The rancid justification has long outlived the institutions and practices that it sought to justify. It has outlived slavery. It has outlived the epidemic of lynchings in the South, now catalogued in a new museum in Montgomery, Alabama. It has outlived Jim Crow. It has outlived the passage of the Civil Rights Act of 1964 and the Voting Rights Act of 1965, and it has outlived the Supreme Court’s recent evisceration of the latter.

Our Chief Justice John Roberts may be a good man. At least I’ve twice expressed hope that he is (first in this post and then in this one, on his opinion upholding “Obamacare”). But in ruling that federal supervision of Southern voting practices is no longer necessary, he committed the grievous error of mistaking wish and aspiration for fact.

The vestiges of slavery are still with us. White supremacy still metastacizes like a cancer in the brains of so many Americans, at times including our president. We still have white officials who will play any cheap trick to deprive our African-Americans of the right to vote. One of them is now governor of Georgia. We still have our Electoral College and our malapportioned Senate, in which voters in Wyoming have 68 times the practical voting power of voters in California, and most Southern states follow suit.

In light of these realities, I propose a simple test for the ultimate disappearance of vestiges of slavery. When we abolish the Electoral College, and when every single state voluntarily relinquishes its two votes in the Senate, and that body becomes roughly apportioned on the basis of population, we will have seen the back of slavery’s legacy. We will then, over two millennia later, have emulated the basic principle of democracy first applied in ancient Athens: majority rule. We will also have emulated virtually every other modern, parliamentary democracy among developed nations.

Of course that will happen only when every American trusts every other enough to accept his or her vote as equal.
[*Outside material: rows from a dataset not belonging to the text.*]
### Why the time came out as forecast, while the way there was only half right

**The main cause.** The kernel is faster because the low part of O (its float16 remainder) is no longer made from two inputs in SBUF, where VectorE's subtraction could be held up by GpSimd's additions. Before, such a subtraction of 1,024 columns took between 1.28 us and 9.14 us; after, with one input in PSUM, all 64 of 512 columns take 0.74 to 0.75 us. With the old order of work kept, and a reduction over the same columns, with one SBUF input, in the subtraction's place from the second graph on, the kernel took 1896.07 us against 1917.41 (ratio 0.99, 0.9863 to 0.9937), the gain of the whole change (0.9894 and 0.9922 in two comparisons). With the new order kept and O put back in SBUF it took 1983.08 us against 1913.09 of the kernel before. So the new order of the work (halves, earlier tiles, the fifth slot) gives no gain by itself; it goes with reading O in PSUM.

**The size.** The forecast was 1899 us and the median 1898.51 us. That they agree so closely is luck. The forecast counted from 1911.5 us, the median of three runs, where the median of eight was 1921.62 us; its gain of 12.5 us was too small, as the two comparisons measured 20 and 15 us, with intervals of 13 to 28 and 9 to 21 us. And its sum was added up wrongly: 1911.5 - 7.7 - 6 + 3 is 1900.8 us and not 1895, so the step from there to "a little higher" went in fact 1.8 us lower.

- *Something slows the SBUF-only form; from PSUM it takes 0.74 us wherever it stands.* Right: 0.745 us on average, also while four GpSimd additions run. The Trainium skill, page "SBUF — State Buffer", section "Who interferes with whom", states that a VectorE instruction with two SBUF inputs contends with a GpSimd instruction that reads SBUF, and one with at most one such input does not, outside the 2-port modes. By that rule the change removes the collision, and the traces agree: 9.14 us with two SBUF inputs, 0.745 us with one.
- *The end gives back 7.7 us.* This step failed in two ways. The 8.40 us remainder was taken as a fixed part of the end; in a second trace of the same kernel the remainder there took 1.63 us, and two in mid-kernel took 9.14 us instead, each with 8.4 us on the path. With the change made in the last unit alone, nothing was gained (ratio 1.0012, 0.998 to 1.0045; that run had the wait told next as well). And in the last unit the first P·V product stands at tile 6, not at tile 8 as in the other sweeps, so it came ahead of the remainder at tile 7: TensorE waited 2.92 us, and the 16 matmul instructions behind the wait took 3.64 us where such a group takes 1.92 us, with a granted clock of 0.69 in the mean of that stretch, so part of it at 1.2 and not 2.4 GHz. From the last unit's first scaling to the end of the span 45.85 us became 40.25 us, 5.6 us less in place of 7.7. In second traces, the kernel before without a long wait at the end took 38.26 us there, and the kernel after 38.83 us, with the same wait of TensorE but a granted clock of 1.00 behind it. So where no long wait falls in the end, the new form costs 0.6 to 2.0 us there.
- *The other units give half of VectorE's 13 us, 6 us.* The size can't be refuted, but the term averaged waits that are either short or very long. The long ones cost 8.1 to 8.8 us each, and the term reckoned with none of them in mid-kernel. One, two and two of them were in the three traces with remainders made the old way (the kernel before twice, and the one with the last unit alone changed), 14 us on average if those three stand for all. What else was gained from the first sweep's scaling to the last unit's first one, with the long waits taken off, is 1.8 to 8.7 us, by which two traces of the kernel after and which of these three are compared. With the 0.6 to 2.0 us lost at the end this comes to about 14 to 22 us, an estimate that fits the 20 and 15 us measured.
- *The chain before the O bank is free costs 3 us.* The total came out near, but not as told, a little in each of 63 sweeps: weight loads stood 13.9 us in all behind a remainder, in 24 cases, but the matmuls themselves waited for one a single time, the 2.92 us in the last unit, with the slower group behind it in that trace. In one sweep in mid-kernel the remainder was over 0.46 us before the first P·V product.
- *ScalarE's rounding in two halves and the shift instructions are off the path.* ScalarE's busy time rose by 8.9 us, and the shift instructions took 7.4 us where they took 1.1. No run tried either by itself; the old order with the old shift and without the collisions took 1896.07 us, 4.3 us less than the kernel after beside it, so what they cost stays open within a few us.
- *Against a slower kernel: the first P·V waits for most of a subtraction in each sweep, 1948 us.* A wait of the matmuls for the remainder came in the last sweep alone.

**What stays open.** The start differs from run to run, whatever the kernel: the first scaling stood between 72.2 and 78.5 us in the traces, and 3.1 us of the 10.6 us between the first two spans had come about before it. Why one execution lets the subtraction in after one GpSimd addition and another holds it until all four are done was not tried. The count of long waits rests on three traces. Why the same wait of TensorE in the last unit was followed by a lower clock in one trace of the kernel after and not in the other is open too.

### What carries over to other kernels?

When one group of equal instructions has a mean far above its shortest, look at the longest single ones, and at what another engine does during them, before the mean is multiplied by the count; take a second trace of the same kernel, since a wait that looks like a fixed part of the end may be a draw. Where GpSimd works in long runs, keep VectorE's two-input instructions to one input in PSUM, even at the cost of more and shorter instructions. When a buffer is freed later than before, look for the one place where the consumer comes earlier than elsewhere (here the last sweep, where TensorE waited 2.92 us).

It will happen only when we Americans abandon tribalism for good, or at least consider ourselves all members of one big, happy tribe.

We are, of course, far from that utopia today. And that is why we celebrate MLK’s birthday.

He was not just an extraordinary empathetic and understanding man. He was a consummately skilled leader and a brilliant, if unelected, politician. He was and is our foremost secular saint and martyr, far surpassing Nathan Hale.

But Dr. King would hardly want us to spend his birthday thinking about him. He would want us to spend it thinking how far we have come on our crucial national journey, in part under his leadership. Most of all, he would want us to spend it thinking how far we have to go, and how best to get there.